Provide only the number of lines in the listing that contain the word "reordered".

§ Records shown:
== Segment start ==

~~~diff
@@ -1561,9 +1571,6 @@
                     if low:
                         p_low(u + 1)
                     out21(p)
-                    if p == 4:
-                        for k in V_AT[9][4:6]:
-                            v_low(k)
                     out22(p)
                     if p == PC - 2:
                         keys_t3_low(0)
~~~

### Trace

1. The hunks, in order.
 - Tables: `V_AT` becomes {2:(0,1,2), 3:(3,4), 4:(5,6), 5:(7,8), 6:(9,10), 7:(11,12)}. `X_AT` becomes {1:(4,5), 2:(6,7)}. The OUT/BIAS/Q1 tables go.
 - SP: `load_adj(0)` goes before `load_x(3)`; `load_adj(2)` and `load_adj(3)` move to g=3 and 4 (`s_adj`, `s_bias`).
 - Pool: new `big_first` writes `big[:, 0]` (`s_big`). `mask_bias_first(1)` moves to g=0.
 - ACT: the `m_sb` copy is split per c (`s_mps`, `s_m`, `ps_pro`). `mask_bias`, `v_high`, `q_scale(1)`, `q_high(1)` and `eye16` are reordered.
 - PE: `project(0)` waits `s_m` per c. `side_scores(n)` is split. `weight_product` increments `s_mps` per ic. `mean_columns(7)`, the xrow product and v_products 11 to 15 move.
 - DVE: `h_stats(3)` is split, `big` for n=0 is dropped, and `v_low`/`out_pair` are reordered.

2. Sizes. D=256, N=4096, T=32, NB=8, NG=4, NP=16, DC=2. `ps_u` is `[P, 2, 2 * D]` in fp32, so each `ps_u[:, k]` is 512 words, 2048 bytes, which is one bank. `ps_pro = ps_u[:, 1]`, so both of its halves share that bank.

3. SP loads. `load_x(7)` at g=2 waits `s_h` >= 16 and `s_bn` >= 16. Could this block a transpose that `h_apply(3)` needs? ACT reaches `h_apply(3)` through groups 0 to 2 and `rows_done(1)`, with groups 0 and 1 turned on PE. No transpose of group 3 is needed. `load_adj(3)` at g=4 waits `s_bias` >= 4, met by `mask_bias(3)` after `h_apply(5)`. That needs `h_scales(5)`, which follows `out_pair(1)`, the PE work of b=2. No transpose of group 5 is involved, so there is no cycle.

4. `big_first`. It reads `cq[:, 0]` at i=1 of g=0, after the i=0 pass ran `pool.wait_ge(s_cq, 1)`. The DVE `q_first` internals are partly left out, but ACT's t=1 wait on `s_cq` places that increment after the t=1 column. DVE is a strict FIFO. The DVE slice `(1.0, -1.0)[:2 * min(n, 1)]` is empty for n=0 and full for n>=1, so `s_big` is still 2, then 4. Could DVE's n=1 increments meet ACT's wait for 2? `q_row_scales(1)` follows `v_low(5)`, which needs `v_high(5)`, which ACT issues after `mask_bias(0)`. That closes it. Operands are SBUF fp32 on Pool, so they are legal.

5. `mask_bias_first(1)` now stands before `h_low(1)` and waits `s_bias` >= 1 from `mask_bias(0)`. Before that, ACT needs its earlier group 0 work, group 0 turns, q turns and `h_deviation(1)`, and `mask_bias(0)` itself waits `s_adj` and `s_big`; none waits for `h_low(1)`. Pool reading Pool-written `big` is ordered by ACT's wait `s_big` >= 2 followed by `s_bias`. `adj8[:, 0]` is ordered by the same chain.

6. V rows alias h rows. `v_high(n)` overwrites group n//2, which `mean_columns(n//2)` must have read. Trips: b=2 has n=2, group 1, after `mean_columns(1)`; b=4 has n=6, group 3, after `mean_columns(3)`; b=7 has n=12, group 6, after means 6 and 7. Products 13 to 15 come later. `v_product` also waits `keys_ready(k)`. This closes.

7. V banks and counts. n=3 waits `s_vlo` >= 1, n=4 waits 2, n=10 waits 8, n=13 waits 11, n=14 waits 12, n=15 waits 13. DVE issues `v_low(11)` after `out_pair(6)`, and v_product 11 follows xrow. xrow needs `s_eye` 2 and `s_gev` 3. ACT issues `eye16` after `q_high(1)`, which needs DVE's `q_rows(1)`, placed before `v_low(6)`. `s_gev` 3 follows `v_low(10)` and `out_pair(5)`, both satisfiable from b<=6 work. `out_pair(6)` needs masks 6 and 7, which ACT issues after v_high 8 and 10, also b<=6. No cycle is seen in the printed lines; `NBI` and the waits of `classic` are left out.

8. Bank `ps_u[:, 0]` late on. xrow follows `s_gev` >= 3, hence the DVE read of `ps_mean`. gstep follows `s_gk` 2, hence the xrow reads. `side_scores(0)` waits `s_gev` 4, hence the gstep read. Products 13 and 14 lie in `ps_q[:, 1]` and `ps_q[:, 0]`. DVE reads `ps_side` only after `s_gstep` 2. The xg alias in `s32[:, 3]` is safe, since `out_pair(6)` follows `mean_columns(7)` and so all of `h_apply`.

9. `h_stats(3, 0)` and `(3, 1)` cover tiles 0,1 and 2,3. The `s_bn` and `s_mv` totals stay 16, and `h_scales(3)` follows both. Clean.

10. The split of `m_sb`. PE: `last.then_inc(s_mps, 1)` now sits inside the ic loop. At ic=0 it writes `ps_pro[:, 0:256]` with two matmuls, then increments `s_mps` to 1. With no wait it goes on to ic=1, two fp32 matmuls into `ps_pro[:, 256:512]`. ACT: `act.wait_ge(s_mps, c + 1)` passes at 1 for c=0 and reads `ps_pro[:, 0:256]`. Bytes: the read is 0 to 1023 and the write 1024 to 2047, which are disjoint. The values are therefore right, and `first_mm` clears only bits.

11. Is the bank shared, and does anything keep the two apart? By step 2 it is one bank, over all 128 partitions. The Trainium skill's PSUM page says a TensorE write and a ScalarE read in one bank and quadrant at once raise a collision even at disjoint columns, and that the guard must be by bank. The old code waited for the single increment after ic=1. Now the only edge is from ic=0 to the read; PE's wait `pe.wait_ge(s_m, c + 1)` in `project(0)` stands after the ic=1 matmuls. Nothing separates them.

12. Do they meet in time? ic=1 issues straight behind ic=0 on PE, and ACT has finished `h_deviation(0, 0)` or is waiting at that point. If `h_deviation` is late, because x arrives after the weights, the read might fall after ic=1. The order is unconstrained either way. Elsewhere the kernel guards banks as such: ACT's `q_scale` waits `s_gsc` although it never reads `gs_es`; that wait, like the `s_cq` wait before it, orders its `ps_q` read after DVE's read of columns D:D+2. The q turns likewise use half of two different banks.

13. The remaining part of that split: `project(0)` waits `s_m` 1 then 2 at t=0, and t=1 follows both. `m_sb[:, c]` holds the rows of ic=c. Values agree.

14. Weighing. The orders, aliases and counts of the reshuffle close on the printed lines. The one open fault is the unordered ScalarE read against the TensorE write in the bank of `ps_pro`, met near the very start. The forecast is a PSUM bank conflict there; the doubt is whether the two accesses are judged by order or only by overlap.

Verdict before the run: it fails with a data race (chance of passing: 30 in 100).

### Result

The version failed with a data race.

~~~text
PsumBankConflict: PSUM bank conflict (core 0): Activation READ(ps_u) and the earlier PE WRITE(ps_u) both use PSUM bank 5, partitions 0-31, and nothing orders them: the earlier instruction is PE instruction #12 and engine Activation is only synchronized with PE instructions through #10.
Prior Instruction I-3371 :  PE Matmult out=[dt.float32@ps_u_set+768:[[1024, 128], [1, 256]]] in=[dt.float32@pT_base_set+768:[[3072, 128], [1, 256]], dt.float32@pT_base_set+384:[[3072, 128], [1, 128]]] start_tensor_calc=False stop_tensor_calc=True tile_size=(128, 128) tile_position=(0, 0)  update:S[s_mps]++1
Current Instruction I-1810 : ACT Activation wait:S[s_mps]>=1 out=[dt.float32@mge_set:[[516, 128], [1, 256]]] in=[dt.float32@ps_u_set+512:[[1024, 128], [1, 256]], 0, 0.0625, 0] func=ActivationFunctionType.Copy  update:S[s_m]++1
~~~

== Segment end ==

§ Problem solution: 2